Skin of Glass

 

Excerpt from Part 2, Chapter 1

A few days after my swaying legs' recollection and digestion of the 9/11 memory, crossing Houston on Elizabeth street, I felt my walking legs become vivid. The pavement's rigid cold shot through my boots into my feet, whispering up my legs to tap my thoughts; a catalogue of impediments (from the Latin impedire, literally 'to entangle the feet') displayed: foot binding, tight shoes, high-heeled shoes, toe shoes. The ballet dancer's pink satin pointe shoe aims 'just so' at the center of the planet expressing, in all its accuracy, snobbery and arrogant accomplishment. A friend once told me the story of a Royal Ballet ballerina who informed her diplomat husband that, as she was slated to dance Swan Lake three nights hence, she could not stand in spike heels at his embassy dinner that evening; her feet must be respected. I certainly empathized with her plight. Many times before ballet class I looked down at my toes. They were long, as if they could wind around a branch or press hollow stripes into sand. I wrapped them in a beard of lamb's wool and tucked them into a tapering pink 'box', the name given to the tip of the toe shoe, or pointe shoe. The box was made of satin hardened with layers of shellac; breaking in a new shoe meant smacking it repeatedly against the floor. Once in this pretty pink casing, my toes crushed together for an hour and a half of unnatural labor until finally, unsheathing them at the end of class, I peeled wool off the bloody blistered skin. My toes cowered, shocked. A day-mare.

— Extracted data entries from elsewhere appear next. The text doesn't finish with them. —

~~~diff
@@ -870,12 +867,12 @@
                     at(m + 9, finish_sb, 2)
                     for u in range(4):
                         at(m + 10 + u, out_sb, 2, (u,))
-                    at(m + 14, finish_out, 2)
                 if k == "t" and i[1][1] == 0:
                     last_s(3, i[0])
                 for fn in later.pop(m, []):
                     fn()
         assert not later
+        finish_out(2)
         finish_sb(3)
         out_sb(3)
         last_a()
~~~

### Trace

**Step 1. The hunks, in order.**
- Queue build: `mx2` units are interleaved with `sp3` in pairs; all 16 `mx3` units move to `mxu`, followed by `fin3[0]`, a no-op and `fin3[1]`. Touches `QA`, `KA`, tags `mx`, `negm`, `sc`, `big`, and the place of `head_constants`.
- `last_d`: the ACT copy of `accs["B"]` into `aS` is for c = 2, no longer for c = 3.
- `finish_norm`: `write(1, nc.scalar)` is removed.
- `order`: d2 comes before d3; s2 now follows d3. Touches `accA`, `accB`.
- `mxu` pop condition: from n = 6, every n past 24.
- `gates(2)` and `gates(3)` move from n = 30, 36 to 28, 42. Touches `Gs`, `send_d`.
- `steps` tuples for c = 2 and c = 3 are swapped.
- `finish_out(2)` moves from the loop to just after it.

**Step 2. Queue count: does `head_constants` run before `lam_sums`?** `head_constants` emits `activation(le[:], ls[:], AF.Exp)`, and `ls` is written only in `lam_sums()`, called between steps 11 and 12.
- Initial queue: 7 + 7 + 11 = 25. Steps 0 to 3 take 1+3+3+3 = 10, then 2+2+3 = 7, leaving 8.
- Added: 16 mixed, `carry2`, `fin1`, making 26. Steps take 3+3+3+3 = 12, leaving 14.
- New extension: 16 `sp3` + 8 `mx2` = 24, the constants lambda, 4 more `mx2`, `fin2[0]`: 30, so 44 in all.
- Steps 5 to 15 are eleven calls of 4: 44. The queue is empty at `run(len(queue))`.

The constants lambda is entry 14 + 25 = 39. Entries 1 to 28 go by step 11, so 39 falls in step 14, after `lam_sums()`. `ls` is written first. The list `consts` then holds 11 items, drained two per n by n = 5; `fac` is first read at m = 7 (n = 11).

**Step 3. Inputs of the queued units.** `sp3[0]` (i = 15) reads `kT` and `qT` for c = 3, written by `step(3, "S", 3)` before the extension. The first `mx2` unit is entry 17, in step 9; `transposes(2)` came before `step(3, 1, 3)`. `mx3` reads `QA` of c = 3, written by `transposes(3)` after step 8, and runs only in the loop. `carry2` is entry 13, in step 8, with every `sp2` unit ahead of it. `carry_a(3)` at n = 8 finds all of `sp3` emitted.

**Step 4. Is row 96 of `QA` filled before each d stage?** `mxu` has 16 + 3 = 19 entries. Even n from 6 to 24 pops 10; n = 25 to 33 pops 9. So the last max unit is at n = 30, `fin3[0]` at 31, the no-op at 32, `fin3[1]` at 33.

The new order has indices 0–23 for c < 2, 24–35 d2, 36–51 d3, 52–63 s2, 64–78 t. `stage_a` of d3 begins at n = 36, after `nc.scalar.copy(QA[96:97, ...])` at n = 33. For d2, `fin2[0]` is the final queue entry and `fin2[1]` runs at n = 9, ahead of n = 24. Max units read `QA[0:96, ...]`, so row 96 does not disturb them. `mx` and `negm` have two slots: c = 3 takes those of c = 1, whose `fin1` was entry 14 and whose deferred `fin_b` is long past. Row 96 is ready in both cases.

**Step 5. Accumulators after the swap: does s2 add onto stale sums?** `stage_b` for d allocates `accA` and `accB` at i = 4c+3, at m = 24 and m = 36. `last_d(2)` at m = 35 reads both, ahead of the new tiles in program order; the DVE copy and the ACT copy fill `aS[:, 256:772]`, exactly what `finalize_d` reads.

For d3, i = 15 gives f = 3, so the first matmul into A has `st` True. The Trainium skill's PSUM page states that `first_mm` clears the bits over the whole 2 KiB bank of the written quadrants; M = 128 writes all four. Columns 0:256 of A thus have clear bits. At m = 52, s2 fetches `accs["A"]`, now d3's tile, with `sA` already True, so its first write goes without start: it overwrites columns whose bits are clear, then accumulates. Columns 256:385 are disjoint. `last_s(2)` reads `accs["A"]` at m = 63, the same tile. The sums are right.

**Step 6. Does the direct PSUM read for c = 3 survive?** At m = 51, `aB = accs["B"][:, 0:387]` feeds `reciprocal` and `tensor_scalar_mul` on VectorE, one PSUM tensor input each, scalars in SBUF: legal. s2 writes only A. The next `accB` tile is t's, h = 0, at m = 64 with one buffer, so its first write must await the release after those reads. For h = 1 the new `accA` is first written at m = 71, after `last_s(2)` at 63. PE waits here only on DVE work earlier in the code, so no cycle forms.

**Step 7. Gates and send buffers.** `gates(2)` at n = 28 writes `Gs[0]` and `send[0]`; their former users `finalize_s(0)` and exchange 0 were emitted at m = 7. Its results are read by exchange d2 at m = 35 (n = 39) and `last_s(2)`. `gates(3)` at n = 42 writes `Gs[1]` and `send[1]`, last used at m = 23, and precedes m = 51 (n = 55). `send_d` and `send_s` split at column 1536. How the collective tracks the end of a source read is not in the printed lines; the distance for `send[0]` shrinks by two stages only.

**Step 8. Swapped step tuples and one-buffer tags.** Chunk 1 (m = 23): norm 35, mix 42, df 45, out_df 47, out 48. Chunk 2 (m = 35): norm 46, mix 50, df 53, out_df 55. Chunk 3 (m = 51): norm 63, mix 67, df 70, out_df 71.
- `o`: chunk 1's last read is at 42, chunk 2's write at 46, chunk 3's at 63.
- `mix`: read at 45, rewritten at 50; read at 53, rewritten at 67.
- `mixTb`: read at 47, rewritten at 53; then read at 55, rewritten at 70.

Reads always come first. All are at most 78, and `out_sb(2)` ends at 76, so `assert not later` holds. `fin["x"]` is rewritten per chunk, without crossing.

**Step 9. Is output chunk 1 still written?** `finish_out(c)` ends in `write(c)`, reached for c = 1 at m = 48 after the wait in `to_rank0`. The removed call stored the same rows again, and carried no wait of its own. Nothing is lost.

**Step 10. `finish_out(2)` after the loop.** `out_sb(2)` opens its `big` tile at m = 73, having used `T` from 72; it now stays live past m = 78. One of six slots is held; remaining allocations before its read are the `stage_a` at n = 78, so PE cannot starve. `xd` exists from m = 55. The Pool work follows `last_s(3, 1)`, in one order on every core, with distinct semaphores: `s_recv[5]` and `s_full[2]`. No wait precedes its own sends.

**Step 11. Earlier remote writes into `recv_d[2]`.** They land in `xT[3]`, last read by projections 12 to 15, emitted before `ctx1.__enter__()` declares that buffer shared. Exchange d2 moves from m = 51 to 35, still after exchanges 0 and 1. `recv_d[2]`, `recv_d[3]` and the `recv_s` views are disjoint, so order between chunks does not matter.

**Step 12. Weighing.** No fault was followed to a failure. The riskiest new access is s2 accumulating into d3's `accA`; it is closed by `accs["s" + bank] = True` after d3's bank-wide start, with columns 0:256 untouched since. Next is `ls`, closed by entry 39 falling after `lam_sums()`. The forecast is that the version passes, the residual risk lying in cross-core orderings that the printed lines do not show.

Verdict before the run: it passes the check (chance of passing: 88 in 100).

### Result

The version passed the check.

Toes had their nightmares as well. Often in summer, wading in Vineyard Sound, harmless bitty fish would nip my heels, but one time, in shallow water at low tide, the tickle at my Achilles tendon proved to be a foot-sized rock crab huddling alongside my pallid flesh, its pinchers scissoring like a knife and fork in the menacing rhythm of gluttony. That night, a surprise of razors peppered my buoyant, silky sleep, and my feet, perambulating their own nightmares, paced under the covers, wringing their toes in fear of being excised at the ankles to roam lost and alone in wavering watery murk.

 

As for more commonplace yet surprisingly sadistic shoes, my elegant blue leather party pumps came to mind. I bought them at a thrift store to which they'd been consigned because of a tiny spot marring the left bunion. After gluing four glittering turquoise rhinestones over the blemish, I had absolutely fabulous shoes: asymmetrical, subtle, sexy. In the course of an evening, however, they'd blister my toes, screw my calves tight and inflame the fascia in my metatarsals. Once home, before putting down my bag or removing my coat, I'd kick them off, irritated with being snagged on a fantasy of what looking sexy would bring me, then weighing the reality of what it had brought. I'd placed the pumps side-by-side, mulling over the well-worn wish that beauty could feel as good as it looks.

During practice, remembering my feet in their blue loveliness, I realized that I'd worn those shoes not to be attractive to others, men in particular, nor for any current romantic interest, but for my father, the man in the kitchen forty years ago. I reframed my dream: let pleasurable feeling be beauty. What a sweet sudden spark of clarity! I'd never before imagined that my comfort or pleasure could be perceived as beautiful.